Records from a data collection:
==========

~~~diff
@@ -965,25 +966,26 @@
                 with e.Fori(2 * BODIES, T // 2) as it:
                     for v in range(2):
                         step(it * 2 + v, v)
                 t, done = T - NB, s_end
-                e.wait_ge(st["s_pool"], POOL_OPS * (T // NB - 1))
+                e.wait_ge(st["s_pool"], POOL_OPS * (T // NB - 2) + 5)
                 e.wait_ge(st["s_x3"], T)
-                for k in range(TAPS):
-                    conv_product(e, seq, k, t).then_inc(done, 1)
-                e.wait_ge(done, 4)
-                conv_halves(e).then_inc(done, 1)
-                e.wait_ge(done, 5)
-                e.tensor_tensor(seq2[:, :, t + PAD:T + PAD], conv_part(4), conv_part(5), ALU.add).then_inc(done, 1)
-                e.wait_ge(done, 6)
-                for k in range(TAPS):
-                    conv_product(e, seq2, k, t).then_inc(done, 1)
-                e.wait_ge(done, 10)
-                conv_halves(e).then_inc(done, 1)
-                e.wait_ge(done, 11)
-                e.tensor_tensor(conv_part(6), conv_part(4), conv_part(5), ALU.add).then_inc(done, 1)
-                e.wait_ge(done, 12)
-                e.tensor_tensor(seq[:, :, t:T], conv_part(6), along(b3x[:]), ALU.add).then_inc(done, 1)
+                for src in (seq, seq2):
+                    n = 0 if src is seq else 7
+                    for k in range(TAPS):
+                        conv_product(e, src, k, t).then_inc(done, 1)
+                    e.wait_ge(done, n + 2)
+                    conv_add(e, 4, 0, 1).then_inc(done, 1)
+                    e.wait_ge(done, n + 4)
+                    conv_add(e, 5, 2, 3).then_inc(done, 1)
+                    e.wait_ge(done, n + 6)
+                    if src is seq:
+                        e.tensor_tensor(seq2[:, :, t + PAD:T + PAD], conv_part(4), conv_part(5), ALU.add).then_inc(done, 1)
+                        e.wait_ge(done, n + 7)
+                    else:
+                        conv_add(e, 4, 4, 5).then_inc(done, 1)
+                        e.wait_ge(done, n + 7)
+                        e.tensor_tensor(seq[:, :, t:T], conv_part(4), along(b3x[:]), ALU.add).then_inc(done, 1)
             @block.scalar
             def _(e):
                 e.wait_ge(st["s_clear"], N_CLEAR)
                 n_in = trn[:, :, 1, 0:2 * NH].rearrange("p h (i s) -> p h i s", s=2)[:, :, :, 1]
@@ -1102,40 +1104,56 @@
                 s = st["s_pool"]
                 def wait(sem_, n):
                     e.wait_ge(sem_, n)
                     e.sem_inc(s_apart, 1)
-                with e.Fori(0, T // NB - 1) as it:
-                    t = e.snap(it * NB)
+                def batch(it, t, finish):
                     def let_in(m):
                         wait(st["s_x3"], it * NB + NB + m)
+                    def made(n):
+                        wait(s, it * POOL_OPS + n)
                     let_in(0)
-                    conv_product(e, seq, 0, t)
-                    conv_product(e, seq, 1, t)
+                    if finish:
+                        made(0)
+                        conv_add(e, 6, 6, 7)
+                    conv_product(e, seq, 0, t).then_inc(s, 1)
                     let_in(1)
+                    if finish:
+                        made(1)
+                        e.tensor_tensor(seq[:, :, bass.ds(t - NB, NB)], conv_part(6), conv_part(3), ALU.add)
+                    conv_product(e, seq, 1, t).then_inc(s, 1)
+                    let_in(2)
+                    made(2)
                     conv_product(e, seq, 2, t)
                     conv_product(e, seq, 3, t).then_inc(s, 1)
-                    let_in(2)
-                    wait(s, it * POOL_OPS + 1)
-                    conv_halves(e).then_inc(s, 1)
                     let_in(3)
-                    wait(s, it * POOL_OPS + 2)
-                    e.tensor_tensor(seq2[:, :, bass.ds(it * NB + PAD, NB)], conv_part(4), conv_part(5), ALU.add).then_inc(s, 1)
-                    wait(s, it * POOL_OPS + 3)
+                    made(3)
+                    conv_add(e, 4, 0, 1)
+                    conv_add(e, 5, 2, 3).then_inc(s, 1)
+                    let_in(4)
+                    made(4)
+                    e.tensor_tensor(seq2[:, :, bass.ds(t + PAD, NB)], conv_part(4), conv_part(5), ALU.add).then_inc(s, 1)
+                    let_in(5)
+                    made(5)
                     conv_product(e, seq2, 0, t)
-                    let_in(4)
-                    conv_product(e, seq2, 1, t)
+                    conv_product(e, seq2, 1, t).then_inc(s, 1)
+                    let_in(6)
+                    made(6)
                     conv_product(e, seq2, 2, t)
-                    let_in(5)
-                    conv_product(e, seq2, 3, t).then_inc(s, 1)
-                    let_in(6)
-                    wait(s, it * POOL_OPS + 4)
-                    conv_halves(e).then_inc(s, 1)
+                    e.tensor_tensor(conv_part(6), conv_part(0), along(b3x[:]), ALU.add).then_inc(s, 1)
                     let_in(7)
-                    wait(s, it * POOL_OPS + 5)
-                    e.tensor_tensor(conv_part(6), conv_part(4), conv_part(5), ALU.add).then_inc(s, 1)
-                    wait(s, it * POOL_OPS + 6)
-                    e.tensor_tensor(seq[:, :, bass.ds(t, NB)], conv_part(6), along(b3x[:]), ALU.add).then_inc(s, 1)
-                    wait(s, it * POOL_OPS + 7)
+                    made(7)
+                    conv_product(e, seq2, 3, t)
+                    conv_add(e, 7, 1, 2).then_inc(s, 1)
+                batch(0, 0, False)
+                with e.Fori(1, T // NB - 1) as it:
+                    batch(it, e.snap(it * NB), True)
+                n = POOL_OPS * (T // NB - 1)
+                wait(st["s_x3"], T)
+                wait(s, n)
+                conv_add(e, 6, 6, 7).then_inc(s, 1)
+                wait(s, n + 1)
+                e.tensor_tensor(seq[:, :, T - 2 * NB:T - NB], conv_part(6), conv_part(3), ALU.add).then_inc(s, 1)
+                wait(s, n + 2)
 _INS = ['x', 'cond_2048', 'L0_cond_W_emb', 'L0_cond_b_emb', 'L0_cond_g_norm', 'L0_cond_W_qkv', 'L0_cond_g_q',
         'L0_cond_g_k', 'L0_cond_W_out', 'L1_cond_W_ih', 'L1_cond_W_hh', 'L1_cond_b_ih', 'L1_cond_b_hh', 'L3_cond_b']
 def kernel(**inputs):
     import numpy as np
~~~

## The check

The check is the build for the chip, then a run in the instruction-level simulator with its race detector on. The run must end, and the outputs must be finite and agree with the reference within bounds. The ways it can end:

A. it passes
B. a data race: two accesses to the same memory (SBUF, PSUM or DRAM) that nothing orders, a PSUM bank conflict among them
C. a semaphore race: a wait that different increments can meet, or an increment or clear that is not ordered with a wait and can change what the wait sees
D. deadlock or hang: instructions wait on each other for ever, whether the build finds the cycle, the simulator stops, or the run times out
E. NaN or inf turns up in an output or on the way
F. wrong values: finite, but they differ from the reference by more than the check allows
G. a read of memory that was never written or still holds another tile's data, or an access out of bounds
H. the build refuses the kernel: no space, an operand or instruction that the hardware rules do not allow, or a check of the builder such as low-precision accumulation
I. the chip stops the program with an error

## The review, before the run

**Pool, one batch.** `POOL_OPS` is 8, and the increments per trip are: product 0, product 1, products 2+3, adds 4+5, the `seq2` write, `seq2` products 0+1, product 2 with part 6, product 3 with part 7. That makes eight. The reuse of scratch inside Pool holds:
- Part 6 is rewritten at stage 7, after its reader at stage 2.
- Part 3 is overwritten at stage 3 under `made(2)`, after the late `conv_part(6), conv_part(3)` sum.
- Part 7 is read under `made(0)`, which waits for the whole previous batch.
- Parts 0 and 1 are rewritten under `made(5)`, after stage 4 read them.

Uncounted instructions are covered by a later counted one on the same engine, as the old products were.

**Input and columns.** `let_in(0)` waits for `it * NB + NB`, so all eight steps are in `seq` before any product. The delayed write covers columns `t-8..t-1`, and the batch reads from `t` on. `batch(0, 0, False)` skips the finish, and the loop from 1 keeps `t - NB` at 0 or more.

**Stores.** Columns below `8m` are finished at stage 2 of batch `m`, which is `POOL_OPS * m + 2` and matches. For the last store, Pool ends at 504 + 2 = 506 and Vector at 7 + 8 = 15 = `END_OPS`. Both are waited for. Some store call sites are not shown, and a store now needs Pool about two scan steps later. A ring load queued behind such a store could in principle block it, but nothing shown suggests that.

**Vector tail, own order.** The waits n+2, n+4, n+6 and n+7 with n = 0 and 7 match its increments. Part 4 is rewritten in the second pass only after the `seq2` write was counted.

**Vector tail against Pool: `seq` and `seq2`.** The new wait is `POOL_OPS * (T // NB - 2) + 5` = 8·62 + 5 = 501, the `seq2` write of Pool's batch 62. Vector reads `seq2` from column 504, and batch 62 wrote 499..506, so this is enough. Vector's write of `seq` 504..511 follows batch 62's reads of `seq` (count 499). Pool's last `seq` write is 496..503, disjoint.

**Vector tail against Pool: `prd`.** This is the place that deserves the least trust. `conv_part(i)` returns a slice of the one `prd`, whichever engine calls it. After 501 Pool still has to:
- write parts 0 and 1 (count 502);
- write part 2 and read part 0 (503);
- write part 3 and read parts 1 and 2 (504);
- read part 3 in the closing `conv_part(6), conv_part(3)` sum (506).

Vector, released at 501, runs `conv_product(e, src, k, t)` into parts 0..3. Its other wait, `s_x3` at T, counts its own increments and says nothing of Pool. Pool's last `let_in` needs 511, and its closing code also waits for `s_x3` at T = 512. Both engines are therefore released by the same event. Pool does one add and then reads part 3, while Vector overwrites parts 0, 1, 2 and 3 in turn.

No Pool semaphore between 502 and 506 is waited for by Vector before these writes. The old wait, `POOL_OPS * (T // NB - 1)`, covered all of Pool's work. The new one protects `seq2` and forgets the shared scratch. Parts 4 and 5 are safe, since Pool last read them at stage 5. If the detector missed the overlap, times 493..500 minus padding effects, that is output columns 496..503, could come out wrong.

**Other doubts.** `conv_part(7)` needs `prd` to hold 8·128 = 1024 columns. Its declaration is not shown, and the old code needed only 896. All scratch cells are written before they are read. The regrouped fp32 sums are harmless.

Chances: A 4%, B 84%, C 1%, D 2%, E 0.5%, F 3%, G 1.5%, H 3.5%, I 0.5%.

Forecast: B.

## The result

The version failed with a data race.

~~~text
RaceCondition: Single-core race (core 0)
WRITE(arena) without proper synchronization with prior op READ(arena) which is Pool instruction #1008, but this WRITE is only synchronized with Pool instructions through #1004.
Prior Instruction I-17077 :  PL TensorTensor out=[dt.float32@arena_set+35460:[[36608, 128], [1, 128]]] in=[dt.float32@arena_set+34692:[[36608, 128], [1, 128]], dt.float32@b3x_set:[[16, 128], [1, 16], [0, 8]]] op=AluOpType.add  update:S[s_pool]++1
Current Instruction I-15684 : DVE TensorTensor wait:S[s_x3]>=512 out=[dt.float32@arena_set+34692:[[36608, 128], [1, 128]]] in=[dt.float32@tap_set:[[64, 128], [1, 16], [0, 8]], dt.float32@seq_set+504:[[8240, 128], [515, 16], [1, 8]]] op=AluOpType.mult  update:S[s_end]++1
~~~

==========

**What you have to do:** Your output should consist solely of the lines from the beginning of the entries through the line containing "seq, k, t).then_inc(done, 1)", reproduced exactly.

**Result below:**
~~~diff
@@ -965,25 +966,26 @@
                 with e.Fori(2 * BODIES, T // 2) as it:
                     for v in range(2):
                         step(it * 2 + v, v)
                 t, done = T - NB, s_end
-                e.wait_ge(st["s_pool"], POOL_OPS * (T // NB - 1))
+                e.wait_ge(st["s_pool"], POOL_OPS * (T // NB - 2) + 5)
                 e.wait_ge(st["s_x3"], T)
-                for k in range(TAPS):
-                    conv_product(e, seq, k, t).then_inc(done, 1)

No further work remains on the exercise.